America’s Jails and Insane help flesh out new perspectives and ideas for improving the plight of all incarcerees. Jeffreys does not recommend that jails be abolished altogether. He begrudgingly acknowledges that jails are needed for public safety purposes. The author enumerates a number of reasonable and practicable recommendations for ameliorating the conditions of America’s jails. These include reducing jail populations by implementing pretrial diversionary programs and extensive bail reform measures, as well as rescinding policies that promote aggressive policing tactics, such as broken windows policing. However, in Jeffreys’s paradigm, the only real solution to the jail crisis is to affirm and respect the inherent humanity of detainees. Both authors focus principally on detainees with mental illness who represent a large percentage of people behind bars. National studies suggest that approximately 14% of male jail detainees and 31% of female detainees suffer from mental illness (Safety and Justice Challenge, 2019).

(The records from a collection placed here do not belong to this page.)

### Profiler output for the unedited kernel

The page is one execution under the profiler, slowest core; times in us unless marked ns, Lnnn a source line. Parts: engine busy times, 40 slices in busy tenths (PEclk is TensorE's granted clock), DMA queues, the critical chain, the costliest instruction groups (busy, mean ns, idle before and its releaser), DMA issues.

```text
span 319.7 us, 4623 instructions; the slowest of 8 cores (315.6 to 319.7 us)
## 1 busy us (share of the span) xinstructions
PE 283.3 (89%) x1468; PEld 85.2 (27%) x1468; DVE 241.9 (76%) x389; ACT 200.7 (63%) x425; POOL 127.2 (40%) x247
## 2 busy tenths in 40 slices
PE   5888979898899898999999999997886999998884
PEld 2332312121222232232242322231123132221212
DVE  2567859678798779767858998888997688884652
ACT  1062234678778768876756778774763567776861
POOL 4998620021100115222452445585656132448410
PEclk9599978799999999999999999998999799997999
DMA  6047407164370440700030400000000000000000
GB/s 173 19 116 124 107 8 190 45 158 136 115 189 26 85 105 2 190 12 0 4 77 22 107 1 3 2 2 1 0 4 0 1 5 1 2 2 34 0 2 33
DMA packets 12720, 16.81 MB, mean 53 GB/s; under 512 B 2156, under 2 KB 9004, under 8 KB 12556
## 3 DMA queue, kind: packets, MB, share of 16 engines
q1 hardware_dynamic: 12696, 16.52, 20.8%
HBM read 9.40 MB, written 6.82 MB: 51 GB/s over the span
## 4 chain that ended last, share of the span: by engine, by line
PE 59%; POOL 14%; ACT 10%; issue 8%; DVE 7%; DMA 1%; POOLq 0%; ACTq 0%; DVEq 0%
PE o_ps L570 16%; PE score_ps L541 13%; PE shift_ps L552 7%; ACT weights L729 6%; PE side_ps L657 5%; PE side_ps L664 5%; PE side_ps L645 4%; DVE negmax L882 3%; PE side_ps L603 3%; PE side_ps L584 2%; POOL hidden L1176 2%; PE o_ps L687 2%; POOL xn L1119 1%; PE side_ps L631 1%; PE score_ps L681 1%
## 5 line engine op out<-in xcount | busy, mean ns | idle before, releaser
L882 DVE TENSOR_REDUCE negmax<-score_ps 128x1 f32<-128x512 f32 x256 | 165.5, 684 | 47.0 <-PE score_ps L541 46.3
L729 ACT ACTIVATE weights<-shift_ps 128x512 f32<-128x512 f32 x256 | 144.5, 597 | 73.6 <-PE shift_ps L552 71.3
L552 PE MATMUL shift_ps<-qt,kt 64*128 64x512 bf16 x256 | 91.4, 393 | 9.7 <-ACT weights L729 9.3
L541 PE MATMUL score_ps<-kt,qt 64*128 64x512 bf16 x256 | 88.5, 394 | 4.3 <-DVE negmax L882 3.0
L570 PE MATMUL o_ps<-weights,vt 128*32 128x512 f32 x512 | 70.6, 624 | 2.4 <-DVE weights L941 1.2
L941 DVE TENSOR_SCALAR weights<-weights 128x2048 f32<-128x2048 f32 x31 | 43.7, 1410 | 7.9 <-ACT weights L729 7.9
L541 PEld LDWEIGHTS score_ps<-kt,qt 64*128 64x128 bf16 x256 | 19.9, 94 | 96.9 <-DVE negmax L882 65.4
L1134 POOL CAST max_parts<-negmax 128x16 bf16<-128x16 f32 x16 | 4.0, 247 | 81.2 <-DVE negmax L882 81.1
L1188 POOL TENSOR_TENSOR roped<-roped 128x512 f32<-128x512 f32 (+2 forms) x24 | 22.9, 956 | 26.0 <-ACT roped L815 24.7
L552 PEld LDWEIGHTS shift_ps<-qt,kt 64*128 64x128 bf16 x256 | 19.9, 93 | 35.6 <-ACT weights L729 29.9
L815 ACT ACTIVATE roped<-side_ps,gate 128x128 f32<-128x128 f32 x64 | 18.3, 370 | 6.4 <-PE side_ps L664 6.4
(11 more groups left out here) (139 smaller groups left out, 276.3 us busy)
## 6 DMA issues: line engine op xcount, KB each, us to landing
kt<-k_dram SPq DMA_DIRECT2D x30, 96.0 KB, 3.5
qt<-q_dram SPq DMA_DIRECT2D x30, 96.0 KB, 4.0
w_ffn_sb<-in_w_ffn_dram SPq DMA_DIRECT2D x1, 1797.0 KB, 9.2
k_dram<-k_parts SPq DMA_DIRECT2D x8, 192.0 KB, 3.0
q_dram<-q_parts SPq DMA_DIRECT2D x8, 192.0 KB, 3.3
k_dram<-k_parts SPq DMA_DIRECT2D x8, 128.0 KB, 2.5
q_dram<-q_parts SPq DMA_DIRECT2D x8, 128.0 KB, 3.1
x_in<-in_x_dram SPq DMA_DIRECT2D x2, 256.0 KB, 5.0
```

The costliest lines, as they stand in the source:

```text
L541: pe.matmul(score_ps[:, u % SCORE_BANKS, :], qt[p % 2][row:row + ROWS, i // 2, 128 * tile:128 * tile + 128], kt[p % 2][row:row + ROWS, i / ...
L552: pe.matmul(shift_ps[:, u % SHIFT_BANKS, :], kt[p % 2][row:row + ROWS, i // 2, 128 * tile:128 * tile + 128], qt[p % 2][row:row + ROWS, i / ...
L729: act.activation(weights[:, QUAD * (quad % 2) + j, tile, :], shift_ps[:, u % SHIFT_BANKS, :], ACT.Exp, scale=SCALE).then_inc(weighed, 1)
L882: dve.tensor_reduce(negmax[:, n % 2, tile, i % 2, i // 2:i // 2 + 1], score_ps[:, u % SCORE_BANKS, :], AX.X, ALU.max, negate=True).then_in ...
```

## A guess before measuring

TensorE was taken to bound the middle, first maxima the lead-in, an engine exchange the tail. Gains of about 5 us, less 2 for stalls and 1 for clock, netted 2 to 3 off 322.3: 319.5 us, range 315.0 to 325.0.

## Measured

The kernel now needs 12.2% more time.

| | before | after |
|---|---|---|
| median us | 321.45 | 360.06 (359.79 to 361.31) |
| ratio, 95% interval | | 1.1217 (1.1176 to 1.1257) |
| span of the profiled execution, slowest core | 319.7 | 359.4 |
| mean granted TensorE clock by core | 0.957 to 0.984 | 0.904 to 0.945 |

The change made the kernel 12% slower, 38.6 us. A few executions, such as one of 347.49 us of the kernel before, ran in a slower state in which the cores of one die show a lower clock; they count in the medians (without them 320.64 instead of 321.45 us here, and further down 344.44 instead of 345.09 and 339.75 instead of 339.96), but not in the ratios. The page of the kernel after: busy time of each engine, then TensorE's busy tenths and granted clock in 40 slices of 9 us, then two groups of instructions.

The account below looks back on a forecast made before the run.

The authors recommend lowering the overall correctional population thorough diversionary police and court programs, which perforce will decrease the proportion of detainees with mental disorders. In addition, they recommend that federal and state governments define mental illness as a serious public health problem. Furthermore, they argue that there should be more funding for community-based programs and long-term institutional care for people with the most intractable psychiatric illnesses, who are also the most likely arrestees to become chronic habitués of the mental health system and the criminal justice system. Roth and Jeffreys are hopeful for change while still maintaining a sense of realism when it comes to the forces that render such changes so formidable.